工学博士が怖くて過干渉な妻から息子とともに脱走する物語です。

僕は今、二子玉川の町を見下ろす丘の上のマンションで春の心地よい風を感じながらこれを書いている。

一流大学の大学院で博士号を取った後、数年の会社勤めを経て独立し、技術コンサルタント兼研究者として自分の会社を経営しており、お金に不自由しない程度には稼いでいる。

今住んでいるところは、かつて院生時代に多摩川の向こう側の安いアパートに住んでいたころ、「いつかあそこに住んでやるぞ!」と山の上から眺めていた場所だ。

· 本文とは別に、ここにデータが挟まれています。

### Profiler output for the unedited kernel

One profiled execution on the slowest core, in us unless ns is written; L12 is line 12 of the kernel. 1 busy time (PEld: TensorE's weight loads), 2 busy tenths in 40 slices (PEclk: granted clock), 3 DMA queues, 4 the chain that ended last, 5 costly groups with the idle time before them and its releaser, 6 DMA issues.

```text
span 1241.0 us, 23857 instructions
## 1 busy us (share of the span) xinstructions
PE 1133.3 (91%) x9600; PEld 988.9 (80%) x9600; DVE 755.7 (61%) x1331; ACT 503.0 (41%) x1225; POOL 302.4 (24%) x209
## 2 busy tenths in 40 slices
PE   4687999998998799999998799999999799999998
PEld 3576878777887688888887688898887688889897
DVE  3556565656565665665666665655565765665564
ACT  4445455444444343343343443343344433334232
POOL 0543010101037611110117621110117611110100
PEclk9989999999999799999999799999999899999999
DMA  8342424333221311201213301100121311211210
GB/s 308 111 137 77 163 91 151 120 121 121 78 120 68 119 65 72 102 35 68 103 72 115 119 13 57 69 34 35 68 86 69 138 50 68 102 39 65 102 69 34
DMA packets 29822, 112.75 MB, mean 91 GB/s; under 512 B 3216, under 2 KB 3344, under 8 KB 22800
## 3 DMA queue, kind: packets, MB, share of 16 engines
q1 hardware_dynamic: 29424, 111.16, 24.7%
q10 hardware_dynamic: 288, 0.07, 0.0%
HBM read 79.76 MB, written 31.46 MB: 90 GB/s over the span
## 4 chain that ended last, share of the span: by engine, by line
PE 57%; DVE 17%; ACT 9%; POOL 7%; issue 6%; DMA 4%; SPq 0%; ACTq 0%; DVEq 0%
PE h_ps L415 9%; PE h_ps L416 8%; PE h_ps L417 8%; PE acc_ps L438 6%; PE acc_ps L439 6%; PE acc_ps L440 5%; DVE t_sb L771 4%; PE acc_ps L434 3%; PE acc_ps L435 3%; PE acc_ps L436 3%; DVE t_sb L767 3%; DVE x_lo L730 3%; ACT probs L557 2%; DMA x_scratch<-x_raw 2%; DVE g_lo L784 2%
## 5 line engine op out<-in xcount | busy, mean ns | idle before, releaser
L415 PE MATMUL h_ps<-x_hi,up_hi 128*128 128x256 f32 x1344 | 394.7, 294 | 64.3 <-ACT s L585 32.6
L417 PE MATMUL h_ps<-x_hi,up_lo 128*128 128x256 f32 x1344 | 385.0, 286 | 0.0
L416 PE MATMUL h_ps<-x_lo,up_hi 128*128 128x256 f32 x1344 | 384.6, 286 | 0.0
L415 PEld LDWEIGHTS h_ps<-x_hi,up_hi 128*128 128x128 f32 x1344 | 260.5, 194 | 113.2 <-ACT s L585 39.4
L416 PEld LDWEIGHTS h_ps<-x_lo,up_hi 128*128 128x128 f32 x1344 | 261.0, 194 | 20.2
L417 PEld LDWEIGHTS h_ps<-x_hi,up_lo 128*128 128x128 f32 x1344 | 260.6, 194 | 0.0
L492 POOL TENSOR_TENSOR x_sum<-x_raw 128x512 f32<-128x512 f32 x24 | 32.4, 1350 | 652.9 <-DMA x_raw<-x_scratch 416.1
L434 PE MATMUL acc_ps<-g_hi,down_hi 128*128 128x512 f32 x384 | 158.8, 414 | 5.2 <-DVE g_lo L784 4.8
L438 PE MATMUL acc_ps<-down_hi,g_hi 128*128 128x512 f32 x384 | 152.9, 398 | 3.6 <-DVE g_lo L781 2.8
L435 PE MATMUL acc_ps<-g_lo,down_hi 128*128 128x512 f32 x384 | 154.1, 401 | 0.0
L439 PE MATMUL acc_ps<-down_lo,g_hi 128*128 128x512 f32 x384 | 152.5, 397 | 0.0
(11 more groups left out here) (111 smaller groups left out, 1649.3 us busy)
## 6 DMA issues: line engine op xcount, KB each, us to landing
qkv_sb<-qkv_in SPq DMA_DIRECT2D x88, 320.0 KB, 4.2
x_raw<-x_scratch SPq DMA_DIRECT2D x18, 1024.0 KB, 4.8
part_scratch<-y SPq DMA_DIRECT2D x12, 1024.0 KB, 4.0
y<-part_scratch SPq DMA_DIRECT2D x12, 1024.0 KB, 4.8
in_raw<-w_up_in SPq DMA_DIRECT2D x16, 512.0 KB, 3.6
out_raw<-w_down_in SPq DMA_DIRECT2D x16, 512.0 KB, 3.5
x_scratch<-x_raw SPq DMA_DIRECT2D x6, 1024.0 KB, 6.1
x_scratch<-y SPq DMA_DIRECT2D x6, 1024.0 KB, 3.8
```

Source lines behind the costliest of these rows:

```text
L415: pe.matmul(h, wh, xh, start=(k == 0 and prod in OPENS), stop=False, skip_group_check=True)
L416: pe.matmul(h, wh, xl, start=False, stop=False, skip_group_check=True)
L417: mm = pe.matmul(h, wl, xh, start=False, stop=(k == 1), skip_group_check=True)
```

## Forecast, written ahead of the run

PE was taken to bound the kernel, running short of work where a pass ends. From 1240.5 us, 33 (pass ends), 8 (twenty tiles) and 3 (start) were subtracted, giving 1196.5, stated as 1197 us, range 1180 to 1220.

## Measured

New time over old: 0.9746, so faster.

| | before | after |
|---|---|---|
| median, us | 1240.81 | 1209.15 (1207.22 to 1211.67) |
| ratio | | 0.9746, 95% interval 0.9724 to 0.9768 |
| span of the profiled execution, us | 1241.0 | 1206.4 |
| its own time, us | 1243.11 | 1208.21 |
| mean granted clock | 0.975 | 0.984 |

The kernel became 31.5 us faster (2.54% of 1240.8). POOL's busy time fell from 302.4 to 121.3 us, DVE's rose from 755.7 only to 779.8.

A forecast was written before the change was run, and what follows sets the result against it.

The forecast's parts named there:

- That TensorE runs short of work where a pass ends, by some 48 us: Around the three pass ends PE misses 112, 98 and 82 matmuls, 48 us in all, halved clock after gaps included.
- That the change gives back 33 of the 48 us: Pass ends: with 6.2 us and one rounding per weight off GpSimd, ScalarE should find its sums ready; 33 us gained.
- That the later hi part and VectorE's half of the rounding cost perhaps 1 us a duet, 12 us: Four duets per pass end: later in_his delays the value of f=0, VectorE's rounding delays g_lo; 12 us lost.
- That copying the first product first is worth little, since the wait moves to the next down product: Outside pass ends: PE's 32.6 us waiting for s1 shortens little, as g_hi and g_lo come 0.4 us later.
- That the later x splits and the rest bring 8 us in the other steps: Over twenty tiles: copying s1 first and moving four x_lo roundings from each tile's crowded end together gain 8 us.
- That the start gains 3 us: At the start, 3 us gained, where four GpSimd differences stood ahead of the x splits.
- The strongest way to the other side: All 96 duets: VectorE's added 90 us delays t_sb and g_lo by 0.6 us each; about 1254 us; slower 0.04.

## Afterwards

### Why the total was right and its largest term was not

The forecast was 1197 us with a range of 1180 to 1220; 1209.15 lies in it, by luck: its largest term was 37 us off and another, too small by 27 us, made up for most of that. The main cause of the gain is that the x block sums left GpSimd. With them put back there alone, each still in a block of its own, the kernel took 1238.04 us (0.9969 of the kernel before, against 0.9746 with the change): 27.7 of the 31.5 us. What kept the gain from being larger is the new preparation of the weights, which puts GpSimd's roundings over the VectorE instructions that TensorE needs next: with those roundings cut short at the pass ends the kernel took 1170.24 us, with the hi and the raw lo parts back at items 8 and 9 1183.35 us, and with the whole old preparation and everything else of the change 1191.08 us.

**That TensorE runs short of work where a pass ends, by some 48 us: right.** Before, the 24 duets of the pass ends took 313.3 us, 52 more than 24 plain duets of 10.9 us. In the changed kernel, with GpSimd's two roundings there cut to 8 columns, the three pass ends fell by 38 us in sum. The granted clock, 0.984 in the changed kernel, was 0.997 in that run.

優雅なように見えるかもしれないが、実際はそうでもない。

 

以前は家族三人で暮らしていたが、今はここで一人息子のしんちゃんと、男同士二人で気ままに暮らしている。

しんちゃんの母親はアスペちゃんと言い、今は一緒に住んでいない。なぜそうなったかは追々書いていこう。

 

この話は事実に基づいており、僕としんちゃんが恐怖と洗脳で家族を支配するやっかいな妻(アスペちゃん)の元から勇敢に脱走した物語である。

 

アスペちゃんとの出会いは大学時代に遡る。